Just like Monday, I’ll structure the rest of this article in a Q&A format.
I’ll split it into the macro framework (big picture), and the micro stock level analysis (small picture).
Macro Framework – the Big Picture
What is an alternative reason for the China tech crackdown? A deeper, darker interpretation…The Darkness of Mankind
I received a very good comment from a China tech veteran.
He suggested that I may be looking at this all wrong. That there is no deeper, underlying goal to the crackdown. And that all this is done simply because some politicians want to retain their hold onto power.
I’ve encountered this view in the past. It’s especially prevalent among the older generation who lived through the cultural revolution.

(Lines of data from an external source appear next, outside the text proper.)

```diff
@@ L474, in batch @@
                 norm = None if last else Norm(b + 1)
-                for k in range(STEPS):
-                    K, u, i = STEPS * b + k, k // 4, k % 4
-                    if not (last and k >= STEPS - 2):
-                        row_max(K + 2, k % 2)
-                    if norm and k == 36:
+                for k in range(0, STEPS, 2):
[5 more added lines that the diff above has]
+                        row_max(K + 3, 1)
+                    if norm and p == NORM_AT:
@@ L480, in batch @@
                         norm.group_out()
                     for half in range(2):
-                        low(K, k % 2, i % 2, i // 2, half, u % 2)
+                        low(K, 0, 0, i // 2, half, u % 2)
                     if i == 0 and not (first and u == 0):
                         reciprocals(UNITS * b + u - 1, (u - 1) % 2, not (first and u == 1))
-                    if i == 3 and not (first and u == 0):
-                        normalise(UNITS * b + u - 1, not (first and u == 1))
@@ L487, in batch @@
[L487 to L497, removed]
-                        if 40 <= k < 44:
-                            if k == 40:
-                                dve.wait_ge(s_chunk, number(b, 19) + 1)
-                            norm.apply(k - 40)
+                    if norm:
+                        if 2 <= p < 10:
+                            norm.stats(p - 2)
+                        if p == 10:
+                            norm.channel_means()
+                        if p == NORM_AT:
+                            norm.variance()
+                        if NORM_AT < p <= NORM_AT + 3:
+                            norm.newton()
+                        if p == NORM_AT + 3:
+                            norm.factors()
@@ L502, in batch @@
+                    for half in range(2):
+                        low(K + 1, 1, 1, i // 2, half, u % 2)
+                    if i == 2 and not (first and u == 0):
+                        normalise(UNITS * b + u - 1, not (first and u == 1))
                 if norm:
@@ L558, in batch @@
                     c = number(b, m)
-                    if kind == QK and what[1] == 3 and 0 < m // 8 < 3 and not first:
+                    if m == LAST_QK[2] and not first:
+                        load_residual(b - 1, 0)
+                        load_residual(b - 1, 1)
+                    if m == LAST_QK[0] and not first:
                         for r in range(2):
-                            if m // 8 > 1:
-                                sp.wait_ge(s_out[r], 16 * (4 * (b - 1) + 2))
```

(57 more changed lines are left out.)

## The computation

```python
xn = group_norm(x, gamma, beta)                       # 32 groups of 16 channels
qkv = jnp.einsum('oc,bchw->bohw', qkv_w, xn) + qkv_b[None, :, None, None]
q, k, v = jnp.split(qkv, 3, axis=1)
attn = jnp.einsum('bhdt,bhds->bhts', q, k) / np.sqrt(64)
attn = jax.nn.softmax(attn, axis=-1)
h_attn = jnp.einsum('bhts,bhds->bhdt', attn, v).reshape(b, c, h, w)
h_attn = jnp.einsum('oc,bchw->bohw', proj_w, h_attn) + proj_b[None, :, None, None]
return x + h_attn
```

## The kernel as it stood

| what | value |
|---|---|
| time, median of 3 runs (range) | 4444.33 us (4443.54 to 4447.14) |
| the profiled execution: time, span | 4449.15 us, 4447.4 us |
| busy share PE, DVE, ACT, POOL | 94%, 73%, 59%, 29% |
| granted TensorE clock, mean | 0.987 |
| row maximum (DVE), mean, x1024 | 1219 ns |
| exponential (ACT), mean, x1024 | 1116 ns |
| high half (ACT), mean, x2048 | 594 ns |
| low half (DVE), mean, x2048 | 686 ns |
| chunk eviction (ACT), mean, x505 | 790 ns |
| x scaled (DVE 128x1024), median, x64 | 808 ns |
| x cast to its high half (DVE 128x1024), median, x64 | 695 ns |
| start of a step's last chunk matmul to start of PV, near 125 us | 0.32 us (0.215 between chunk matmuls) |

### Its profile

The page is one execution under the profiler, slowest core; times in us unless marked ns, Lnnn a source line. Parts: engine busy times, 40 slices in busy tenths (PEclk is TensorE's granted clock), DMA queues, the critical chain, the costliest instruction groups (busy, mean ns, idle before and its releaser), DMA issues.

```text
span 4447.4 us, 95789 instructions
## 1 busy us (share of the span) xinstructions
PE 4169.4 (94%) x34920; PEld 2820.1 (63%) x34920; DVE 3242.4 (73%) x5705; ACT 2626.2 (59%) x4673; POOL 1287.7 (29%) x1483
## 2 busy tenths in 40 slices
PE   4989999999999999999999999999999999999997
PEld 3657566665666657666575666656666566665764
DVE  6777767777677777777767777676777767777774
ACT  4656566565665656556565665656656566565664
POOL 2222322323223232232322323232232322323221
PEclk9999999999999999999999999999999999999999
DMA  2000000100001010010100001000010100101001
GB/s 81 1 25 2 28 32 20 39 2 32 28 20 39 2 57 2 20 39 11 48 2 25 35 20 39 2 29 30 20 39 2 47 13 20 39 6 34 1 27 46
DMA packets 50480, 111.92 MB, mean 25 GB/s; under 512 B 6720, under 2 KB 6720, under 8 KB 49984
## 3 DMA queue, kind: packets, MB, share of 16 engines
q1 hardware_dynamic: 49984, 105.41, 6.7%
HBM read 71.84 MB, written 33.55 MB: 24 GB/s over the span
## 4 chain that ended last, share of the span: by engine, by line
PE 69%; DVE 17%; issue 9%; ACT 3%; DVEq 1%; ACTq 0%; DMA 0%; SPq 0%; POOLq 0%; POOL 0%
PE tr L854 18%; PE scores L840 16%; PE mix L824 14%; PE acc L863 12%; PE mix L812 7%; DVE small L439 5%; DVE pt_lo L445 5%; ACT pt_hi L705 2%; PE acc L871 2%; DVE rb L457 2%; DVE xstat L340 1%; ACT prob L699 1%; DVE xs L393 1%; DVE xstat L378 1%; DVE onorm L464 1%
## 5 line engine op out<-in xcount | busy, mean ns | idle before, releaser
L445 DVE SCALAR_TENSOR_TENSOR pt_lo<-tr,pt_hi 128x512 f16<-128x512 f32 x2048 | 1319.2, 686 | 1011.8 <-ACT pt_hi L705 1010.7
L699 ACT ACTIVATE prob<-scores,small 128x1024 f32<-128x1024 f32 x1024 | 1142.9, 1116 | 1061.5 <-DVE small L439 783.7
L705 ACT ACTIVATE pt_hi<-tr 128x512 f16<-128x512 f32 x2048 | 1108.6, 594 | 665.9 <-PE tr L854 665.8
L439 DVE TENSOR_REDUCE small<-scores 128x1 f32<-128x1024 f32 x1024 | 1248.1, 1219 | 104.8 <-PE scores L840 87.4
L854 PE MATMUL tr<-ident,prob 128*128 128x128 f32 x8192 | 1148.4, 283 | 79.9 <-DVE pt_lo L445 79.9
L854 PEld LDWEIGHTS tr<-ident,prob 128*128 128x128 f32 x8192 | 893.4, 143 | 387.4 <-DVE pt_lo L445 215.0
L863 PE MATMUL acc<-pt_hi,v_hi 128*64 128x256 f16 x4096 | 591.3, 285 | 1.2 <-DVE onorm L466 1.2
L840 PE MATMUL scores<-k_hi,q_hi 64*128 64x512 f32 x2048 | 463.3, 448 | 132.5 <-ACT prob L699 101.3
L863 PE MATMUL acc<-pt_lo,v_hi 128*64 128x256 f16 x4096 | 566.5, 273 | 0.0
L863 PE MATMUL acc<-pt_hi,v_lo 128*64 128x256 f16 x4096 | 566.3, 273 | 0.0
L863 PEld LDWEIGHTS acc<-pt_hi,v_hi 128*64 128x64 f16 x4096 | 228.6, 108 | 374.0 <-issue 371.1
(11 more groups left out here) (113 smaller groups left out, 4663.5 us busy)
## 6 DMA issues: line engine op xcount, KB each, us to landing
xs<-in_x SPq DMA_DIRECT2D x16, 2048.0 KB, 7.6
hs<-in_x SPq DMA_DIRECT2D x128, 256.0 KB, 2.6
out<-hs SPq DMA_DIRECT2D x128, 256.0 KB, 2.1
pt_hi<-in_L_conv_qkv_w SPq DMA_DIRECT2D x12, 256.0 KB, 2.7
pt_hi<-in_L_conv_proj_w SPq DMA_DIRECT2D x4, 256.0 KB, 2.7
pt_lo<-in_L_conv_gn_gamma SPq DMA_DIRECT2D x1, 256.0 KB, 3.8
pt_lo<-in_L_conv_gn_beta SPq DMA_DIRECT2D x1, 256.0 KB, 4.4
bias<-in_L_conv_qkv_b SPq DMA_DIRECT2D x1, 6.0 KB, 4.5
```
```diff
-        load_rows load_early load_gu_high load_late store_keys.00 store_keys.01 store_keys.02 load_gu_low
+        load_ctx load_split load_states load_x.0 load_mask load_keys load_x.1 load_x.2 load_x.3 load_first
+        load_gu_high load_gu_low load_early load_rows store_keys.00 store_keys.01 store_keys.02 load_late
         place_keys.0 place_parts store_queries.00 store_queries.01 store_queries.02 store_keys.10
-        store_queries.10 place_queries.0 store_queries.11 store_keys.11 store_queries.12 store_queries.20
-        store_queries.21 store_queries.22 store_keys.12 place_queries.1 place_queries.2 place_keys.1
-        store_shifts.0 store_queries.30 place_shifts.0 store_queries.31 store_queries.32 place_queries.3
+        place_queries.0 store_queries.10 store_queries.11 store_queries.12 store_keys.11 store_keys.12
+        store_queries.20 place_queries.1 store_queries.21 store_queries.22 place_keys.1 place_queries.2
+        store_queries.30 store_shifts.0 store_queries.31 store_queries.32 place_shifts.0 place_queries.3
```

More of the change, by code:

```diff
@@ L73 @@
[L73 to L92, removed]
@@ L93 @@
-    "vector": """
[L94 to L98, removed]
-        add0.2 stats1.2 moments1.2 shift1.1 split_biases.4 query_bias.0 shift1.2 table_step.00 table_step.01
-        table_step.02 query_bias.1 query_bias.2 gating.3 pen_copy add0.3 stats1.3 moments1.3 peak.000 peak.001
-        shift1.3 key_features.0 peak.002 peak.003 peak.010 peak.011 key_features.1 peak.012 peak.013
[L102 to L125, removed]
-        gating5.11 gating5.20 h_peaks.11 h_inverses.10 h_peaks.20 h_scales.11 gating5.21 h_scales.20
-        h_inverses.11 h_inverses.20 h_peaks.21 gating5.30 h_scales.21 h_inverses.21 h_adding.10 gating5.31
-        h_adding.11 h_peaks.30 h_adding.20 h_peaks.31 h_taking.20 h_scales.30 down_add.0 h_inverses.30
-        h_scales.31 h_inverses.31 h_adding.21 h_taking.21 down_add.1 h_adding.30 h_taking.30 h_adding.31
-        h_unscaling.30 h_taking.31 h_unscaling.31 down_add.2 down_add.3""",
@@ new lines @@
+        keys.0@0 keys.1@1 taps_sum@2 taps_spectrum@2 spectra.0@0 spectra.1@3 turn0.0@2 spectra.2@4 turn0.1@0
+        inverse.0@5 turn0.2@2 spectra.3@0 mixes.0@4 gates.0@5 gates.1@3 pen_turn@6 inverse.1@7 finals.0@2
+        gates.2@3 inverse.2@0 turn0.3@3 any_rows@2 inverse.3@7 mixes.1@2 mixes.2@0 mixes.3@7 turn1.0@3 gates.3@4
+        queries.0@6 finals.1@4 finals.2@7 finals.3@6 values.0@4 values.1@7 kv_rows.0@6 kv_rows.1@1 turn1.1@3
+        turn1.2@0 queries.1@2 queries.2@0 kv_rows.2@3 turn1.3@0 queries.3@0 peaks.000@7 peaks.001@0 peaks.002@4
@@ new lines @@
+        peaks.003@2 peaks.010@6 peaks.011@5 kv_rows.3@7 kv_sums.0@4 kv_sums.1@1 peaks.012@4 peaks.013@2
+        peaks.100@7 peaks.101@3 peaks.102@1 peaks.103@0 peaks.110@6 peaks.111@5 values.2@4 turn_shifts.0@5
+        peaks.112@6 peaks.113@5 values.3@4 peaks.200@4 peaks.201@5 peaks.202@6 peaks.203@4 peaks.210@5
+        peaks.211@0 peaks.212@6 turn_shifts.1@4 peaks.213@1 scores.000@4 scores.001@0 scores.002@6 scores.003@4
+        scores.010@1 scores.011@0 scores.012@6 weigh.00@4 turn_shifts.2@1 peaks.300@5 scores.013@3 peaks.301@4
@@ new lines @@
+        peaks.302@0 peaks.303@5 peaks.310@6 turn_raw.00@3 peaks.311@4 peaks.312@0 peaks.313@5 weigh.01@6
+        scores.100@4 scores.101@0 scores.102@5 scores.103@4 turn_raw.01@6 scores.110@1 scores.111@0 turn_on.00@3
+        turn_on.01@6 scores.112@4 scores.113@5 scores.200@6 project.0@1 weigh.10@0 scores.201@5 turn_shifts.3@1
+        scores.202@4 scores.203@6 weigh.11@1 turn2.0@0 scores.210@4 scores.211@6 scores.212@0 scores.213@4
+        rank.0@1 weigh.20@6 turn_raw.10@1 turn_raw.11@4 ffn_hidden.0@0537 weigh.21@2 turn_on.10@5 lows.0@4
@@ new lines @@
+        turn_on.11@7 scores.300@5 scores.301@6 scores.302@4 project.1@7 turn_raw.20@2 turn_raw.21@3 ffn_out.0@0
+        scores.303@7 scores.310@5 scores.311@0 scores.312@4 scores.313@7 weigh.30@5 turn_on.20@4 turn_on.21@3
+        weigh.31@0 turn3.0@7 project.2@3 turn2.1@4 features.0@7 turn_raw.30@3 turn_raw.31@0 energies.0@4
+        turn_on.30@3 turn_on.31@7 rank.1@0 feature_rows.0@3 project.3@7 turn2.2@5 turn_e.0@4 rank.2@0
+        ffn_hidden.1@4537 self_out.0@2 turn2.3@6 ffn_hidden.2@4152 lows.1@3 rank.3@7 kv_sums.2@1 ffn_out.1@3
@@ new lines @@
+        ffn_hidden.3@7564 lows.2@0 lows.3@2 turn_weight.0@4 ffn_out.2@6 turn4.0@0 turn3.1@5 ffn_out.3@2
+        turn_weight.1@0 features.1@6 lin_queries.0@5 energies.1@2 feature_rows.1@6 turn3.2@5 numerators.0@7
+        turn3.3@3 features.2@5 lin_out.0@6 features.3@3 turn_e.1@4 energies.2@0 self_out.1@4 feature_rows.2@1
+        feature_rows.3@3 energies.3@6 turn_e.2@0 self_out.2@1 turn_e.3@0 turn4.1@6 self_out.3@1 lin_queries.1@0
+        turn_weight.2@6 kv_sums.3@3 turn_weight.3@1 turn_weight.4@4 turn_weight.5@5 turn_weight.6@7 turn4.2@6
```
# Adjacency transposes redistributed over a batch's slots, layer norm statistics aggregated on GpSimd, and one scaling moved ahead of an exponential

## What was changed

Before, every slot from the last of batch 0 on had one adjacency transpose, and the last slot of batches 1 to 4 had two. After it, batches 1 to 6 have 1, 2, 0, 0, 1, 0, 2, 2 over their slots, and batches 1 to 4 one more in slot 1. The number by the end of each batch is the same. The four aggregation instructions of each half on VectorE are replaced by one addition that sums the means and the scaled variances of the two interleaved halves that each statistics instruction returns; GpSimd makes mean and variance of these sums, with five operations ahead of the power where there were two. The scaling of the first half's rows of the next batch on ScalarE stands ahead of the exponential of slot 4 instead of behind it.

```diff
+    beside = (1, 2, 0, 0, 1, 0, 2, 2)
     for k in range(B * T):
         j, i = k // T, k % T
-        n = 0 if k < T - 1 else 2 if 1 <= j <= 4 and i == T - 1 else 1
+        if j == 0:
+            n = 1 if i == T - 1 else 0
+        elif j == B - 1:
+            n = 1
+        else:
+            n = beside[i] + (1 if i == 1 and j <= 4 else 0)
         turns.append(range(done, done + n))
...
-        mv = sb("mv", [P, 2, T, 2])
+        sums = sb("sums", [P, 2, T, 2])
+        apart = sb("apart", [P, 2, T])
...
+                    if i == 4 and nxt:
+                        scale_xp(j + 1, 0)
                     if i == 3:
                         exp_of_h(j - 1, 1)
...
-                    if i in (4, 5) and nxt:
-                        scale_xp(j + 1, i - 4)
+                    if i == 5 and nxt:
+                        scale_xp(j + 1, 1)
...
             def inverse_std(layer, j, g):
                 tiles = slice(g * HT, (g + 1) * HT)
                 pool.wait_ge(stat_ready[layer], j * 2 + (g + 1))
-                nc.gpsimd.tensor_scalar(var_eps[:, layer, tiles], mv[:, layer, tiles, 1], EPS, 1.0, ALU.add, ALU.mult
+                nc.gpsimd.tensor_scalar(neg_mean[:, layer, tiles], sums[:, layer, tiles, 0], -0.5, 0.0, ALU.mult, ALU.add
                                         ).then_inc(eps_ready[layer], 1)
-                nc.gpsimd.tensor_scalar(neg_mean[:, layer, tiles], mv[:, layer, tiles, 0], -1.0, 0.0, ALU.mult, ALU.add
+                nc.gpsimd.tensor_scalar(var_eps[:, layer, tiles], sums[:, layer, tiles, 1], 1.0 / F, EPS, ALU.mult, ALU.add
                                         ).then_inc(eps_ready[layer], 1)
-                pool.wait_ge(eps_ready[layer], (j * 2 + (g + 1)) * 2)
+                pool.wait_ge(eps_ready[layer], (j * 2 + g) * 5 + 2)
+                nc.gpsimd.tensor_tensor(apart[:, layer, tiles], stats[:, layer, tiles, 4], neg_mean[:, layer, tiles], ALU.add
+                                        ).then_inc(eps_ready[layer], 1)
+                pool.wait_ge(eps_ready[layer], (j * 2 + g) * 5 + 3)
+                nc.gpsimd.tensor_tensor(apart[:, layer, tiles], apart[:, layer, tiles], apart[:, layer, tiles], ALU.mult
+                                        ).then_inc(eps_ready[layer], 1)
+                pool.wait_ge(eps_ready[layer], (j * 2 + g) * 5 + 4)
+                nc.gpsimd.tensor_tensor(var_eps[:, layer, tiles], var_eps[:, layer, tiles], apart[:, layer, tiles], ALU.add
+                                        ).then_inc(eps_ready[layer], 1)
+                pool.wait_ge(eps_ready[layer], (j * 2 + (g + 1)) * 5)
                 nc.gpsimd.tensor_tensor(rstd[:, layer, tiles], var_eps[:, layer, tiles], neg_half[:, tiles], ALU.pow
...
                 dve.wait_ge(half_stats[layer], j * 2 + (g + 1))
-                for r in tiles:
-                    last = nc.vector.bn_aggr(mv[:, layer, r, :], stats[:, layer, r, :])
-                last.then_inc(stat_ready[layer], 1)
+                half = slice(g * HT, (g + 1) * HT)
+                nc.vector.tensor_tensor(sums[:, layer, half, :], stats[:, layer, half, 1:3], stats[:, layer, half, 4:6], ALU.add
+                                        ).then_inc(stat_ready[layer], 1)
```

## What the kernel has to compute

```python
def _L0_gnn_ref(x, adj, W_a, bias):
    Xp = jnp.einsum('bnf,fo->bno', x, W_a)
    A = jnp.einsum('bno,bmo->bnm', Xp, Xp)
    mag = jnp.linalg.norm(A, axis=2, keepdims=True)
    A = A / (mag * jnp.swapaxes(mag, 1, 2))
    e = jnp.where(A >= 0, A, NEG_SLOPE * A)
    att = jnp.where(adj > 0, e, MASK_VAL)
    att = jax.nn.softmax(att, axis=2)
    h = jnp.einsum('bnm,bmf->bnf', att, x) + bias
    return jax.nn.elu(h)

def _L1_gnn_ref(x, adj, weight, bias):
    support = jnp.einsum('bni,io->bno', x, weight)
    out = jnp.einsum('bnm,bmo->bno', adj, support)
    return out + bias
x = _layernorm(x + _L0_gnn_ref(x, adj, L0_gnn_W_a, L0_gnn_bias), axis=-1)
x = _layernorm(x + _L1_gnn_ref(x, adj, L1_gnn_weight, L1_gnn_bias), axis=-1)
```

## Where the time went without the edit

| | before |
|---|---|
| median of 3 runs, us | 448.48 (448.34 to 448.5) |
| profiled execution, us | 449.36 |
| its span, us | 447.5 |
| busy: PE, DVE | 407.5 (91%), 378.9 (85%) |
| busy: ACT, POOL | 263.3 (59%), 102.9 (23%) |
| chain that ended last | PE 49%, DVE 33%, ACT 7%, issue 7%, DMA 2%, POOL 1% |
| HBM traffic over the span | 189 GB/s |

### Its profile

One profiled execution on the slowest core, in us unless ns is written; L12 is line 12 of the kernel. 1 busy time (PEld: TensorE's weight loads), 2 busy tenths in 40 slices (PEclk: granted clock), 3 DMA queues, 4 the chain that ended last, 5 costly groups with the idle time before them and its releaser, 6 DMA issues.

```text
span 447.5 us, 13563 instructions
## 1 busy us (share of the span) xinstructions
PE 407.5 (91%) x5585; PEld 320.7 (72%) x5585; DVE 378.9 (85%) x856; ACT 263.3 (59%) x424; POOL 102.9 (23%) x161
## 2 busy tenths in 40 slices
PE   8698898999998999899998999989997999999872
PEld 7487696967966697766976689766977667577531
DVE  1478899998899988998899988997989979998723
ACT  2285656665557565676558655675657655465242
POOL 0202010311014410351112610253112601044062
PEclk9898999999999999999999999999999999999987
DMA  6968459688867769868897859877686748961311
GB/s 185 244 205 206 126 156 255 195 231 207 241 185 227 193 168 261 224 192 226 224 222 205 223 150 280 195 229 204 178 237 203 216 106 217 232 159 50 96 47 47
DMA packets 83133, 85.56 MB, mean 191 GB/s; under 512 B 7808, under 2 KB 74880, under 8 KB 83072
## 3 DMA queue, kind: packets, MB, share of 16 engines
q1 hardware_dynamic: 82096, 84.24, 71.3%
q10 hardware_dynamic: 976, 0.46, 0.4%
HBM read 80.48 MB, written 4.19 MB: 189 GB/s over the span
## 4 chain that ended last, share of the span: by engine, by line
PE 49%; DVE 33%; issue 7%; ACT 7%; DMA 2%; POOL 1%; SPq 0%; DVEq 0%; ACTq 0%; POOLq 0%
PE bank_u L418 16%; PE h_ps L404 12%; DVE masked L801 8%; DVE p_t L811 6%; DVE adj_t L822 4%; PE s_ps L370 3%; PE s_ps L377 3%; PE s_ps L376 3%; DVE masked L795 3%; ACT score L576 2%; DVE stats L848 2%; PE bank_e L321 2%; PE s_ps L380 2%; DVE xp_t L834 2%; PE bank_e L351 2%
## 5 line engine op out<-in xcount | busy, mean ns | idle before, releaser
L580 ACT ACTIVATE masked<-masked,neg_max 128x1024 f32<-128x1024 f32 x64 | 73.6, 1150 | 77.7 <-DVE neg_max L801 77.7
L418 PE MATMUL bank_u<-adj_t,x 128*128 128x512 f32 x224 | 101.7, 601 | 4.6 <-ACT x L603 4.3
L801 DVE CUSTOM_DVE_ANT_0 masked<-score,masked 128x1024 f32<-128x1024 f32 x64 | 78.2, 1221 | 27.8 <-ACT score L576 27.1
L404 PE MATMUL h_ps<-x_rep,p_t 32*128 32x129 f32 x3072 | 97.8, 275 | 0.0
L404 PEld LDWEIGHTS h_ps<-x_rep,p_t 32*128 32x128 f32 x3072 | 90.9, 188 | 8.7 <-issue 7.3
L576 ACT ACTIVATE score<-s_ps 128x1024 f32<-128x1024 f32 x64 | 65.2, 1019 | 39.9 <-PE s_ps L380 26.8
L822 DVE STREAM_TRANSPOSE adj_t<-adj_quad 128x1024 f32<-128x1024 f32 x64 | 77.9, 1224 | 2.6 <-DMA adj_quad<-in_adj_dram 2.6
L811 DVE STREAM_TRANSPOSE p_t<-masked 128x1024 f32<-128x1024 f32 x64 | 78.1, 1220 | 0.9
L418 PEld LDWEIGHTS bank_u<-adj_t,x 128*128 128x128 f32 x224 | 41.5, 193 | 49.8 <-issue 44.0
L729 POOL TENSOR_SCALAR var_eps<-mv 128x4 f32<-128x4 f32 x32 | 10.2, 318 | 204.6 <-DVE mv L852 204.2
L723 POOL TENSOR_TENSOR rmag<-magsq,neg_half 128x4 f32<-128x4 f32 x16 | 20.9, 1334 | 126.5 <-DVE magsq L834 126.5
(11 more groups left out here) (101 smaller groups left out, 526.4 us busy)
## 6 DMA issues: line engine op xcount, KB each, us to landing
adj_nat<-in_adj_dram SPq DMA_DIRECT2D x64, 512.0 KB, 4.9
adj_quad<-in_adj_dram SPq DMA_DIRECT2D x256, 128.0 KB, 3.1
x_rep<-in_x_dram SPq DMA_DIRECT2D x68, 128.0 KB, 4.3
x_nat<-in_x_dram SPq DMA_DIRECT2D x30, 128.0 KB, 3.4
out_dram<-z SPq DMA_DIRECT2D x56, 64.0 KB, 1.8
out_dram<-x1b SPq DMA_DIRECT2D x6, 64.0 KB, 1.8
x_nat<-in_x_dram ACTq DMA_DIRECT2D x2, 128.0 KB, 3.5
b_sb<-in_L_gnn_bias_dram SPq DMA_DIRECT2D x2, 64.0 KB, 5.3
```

I suppose once you live through an event like that, it changes you for life. And you can never forget the darkness of humanity – what lengths humanity will go to for self-preservation.
I myself have never lived through the Cultural Revolution, so I concede I could be wrong on this.
But I choose to believe in the goodness of mankind.
My personal view is that the CCP is not stupid. They know that the best way to retain power, is to rule China well. It is to deliver on economic growth, geopolitical power, solve demographic issues, solve social issues. They will try to do it the right way first, only if it fails do they default to a darker path.
But like I said – I recognise I may be wrong on this.
If you subscribe to this alternative view, then there is no greater purpose to the crackdown. It can be purely arbitrary, with the rationale created in hindsight.
Today it’s Didi, tomorrow it’s X CEO that Beijing views as a threat.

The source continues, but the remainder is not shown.